Independently, using const enum in published packaged definitions can cause subtle bugs because it means the constants will be inlined at compilation time. That means that any updates to the enum won't be picked up when upgrading chalk because the old values will still be inlined.

Here are some comments from TypeScript team members saying that you should never use const enums in published type definitions: DefinitelyTyped/DefinitelyTyped#23002 (comment) , microsoft/TypeScript#20703 (comment) . It's fine to use them internally within a project, but across projects, it's fragile and breaks isolatedModules users.

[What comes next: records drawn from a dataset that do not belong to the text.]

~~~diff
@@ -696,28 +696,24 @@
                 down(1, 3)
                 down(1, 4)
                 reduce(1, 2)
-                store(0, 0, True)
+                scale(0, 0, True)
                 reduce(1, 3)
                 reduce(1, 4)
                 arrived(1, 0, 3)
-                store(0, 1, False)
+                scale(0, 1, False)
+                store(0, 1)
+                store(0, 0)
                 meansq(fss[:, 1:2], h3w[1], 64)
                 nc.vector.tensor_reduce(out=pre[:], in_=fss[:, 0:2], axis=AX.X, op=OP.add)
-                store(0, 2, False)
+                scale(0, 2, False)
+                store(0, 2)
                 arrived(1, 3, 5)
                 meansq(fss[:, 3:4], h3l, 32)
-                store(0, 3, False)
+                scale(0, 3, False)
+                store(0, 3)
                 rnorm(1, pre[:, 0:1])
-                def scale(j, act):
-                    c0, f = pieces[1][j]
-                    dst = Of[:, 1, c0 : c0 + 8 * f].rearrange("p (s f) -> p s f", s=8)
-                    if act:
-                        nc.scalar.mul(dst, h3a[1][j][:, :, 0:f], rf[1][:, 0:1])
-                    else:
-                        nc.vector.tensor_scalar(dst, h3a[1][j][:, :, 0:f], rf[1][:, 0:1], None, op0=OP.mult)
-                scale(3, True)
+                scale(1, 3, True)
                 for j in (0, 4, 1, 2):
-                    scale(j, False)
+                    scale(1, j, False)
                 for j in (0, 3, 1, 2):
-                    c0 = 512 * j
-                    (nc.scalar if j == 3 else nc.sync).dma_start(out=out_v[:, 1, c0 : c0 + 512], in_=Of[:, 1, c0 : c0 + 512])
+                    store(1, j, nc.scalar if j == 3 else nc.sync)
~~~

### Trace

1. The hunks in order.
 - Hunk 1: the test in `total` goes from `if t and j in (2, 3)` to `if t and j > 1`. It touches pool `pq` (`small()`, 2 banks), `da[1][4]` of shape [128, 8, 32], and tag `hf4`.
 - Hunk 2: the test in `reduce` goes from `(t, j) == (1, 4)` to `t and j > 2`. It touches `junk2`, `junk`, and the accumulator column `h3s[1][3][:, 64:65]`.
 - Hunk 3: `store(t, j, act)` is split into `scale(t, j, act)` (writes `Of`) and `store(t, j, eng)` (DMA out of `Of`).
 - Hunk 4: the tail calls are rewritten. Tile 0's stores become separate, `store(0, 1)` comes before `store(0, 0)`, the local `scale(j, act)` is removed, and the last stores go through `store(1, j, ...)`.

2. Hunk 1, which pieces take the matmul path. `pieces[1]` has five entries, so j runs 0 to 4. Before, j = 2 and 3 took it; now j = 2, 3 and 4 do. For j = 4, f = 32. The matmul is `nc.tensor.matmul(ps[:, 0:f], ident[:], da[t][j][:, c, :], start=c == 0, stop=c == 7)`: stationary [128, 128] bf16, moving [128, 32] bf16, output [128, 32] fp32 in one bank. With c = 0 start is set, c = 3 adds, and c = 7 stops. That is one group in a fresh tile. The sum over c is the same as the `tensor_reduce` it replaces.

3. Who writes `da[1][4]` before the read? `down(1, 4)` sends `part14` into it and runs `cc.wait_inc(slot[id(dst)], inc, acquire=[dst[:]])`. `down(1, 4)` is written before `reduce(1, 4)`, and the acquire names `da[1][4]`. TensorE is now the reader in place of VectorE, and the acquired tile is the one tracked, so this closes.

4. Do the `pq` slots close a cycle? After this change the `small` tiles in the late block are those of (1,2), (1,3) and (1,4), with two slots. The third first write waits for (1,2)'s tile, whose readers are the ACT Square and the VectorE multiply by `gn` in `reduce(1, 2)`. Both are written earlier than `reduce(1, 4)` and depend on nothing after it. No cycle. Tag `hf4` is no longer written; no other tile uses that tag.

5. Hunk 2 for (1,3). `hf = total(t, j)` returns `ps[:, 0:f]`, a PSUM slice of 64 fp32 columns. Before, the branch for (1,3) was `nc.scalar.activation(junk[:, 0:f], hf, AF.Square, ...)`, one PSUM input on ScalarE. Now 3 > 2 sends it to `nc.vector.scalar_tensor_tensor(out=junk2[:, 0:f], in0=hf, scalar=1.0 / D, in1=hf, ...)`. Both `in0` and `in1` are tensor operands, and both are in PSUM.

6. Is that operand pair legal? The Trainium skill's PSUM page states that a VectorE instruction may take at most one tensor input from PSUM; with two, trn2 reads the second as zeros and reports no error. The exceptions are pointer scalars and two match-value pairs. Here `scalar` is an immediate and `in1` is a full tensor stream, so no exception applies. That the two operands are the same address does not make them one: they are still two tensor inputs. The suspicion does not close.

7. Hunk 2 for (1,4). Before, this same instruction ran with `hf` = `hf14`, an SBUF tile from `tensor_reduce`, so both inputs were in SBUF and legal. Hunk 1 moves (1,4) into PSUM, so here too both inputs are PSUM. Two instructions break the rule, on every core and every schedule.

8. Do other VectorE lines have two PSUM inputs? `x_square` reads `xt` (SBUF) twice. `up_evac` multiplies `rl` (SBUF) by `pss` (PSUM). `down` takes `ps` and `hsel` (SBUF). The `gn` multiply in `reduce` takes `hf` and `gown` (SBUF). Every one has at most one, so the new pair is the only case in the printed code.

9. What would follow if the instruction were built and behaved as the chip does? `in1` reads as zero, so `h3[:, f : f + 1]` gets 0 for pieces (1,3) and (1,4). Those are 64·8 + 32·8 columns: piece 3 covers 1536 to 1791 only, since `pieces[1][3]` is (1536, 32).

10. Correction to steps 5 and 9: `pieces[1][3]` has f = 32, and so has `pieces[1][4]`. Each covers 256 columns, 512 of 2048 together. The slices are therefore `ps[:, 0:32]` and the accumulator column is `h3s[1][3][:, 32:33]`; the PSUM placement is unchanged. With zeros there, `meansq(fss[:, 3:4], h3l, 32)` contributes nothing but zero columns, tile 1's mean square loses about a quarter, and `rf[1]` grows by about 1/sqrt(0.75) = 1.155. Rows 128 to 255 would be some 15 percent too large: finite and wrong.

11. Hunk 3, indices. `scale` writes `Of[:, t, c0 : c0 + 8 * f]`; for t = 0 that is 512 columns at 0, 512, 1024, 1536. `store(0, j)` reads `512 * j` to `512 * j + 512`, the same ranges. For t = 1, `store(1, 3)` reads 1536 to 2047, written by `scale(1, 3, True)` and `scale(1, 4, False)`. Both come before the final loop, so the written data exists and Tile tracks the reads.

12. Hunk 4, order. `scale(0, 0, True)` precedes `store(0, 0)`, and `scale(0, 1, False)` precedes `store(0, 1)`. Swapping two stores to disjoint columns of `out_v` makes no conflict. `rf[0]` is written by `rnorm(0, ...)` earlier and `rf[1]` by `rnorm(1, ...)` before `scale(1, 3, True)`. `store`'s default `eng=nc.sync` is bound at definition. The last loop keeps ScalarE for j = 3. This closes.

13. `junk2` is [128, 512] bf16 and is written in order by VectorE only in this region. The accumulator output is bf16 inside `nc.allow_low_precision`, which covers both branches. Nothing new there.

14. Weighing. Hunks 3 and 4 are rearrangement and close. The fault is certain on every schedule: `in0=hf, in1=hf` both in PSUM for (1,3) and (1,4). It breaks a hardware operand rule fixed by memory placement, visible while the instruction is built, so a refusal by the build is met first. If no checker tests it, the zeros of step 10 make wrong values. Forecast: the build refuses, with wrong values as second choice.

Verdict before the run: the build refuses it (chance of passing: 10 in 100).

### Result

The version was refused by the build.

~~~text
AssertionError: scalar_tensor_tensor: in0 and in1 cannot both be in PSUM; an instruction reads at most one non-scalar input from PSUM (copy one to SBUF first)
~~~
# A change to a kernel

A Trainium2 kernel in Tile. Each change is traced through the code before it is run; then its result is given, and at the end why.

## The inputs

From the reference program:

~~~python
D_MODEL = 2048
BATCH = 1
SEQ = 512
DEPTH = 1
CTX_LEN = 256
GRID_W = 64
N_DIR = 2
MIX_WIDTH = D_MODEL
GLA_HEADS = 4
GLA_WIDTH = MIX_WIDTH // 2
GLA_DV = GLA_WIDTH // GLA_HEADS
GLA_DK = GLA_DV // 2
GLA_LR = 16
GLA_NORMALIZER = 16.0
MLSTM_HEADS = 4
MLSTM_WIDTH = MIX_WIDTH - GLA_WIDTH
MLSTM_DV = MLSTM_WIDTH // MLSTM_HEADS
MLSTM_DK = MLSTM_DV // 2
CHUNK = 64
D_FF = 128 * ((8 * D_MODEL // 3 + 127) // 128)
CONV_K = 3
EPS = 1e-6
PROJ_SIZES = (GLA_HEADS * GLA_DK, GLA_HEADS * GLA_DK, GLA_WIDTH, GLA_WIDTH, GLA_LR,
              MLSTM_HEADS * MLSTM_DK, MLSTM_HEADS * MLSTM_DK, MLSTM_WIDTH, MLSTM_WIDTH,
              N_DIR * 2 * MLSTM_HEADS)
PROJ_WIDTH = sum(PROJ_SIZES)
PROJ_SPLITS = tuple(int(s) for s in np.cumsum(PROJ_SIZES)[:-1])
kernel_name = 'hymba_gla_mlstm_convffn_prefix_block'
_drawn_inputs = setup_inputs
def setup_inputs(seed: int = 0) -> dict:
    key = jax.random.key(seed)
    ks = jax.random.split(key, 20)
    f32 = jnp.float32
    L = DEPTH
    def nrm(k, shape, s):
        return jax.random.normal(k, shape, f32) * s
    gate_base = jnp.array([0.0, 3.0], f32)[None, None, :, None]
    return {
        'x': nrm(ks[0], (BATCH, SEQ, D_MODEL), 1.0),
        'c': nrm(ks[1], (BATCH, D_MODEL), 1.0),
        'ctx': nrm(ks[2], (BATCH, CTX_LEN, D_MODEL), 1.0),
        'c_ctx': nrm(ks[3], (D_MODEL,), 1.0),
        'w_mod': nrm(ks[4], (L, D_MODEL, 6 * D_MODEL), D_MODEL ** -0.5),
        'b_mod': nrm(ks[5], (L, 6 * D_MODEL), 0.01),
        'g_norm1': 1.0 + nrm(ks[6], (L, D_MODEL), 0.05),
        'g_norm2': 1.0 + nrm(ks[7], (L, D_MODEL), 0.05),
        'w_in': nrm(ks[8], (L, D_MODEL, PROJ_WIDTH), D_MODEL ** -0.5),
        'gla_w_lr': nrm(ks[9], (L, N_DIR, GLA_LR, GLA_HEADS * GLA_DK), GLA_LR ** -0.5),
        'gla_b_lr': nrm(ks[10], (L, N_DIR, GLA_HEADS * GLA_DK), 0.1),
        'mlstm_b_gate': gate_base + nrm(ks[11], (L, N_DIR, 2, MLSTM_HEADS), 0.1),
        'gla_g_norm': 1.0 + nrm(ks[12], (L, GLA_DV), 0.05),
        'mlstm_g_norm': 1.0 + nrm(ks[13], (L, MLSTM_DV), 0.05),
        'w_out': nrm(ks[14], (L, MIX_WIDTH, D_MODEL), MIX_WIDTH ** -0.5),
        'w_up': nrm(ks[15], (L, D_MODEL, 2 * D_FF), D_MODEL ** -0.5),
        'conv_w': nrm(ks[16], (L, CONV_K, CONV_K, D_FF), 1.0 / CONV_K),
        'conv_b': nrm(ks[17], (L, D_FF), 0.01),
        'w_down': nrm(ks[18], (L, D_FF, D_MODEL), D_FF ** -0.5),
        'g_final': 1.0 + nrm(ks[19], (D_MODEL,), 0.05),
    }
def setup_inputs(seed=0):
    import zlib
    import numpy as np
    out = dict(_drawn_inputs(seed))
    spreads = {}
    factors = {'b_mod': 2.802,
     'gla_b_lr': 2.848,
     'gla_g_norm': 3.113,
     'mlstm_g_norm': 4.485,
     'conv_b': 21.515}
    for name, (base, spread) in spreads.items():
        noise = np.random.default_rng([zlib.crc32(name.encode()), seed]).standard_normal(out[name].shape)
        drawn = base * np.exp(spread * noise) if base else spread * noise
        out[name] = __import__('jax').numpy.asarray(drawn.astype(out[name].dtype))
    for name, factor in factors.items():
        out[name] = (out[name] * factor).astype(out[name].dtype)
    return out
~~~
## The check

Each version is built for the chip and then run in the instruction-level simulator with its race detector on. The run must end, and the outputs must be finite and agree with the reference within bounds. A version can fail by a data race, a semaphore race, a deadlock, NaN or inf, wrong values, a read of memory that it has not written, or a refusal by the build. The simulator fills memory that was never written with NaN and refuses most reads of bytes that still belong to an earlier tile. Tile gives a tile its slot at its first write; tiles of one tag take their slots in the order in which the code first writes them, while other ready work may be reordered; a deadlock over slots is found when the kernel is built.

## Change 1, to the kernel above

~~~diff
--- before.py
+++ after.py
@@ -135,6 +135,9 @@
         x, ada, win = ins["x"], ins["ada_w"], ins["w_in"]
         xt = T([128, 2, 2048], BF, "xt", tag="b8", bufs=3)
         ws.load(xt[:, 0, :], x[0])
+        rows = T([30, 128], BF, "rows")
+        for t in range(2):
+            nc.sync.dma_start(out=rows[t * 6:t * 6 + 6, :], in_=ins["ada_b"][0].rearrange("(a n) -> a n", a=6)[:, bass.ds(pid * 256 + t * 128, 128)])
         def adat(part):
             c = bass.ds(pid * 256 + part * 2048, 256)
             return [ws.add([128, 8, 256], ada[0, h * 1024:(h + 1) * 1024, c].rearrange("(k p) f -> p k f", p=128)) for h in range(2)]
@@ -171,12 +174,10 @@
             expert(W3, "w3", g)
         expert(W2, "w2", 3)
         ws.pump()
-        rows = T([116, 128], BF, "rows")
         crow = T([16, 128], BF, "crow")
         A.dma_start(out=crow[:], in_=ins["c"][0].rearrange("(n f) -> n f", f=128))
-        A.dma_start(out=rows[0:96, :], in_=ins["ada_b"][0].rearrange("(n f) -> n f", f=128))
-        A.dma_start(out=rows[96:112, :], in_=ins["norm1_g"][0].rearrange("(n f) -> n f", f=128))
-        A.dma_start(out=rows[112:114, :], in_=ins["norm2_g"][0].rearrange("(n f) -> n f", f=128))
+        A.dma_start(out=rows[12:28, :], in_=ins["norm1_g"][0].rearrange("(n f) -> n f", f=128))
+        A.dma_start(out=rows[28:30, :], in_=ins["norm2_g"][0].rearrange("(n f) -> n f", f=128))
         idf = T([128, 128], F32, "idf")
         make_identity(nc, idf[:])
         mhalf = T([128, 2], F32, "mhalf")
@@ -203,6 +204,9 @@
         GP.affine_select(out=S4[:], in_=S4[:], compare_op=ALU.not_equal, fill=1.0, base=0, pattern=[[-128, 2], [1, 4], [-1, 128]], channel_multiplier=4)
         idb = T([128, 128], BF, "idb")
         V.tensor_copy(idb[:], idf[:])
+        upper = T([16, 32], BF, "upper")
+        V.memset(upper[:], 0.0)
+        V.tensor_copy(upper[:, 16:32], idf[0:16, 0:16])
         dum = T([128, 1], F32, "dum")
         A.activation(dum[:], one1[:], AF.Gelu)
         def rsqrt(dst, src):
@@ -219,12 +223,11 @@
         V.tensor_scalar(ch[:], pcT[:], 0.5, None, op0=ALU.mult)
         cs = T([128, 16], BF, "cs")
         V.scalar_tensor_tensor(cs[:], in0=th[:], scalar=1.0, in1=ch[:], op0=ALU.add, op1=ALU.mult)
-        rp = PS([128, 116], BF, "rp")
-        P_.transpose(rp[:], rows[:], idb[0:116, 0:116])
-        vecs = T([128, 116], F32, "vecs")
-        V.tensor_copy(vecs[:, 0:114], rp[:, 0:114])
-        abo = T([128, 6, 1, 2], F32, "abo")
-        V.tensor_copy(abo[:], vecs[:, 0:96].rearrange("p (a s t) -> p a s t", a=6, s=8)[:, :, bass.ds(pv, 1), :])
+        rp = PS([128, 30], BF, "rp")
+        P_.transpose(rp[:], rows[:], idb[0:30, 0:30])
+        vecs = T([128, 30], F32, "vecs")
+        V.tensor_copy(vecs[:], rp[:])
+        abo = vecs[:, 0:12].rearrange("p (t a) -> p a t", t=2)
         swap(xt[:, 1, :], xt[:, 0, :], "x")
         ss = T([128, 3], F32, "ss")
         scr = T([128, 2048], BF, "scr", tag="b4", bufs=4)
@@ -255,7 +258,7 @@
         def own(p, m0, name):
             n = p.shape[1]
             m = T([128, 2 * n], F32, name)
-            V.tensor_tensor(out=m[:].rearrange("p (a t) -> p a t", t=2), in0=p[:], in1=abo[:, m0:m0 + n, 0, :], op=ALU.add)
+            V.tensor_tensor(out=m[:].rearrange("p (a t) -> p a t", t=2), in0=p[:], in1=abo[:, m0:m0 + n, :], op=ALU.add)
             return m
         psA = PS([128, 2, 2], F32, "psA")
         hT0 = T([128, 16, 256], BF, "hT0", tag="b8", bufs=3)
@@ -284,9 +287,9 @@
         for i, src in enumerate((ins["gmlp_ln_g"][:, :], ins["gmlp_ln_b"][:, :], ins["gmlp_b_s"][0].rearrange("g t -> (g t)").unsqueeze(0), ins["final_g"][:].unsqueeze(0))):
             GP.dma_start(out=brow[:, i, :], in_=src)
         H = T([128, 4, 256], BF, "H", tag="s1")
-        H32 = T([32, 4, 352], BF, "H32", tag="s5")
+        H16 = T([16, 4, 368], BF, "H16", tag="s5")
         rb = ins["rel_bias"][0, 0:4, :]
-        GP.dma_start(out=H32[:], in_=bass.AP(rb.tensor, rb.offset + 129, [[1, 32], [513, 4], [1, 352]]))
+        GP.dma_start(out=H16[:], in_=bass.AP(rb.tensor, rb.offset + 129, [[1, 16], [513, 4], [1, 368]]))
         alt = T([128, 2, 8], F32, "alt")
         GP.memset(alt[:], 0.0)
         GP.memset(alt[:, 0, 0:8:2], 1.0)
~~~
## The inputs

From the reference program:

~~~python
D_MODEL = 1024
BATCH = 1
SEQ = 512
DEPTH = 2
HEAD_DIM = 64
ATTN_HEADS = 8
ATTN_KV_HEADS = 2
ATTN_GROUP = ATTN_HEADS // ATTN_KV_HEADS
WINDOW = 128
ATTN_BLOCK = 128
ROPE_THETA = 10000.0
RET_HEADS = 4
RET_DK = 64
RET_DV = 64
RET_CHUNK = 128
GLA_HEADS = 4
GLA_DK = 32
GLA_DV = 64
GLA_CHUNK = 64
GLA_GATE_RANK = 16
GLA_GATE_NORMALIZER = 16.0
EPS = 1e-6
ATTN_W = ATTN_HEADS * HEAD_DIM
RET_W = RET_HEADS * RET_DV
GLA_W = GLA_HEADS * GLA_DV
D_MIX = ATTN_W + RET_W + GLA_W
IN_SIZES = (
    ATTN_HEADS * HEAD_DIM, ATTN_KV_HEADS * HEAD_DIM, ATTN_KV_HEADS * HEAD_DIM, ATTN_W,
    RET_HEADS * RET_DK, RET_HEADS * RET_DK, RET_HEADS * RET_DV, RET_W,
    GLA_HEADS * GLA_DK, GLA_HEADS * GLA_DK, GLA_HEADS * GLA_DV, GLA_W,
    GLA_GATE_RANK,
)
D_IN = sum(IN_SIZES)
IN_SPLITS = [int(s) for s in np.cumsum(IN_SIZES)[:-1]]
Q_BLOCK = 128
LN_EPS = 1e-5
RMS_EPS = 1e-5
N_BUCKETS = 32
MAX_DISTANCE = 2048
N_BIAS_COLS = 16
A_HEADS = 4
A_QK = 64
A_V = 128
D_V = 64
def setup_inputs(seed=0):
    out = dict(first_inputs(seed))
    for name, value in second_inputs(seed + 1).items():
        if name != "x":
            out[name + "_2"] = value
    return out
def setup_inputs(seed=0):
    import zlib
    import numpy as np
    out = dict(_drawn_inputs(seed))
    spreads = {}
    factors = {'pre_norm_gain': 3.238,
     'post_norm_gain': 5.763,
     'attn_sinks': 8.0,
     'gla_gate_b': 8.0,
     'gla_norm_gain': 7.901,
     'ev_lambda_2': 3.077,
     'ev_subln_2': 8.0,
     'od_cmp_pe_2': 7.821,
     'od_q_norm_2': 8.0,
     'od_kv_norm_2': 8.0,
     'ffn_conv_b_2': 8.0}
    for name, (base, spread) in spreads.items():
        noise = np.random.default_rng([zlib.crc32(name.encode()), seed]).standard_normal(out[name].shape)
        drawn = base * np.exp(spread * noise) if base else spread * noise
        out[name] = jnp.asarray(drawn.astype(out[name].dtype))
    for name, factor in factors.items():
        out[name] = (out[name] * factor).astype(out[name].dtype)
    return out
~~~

My current situation is I have a large TypeScript project and recently added chalk as a dependency and it broke my build because I use isolatedModules. Chalk is great, but I'm not willing to slow down my build just to use it, so I removed isolatedModules and have my build system configured to transpile files individually anyway. This works and keeps the build fast, but is unsettling because it means any use of const enums (including Level) will typecheck but crash at runtime, so I really would like to add isolatedModules back to my TS config. I get that it's annoying to not have access to the const enum feature in exported definitions, but avoiding it is much more ecosystem-friendly.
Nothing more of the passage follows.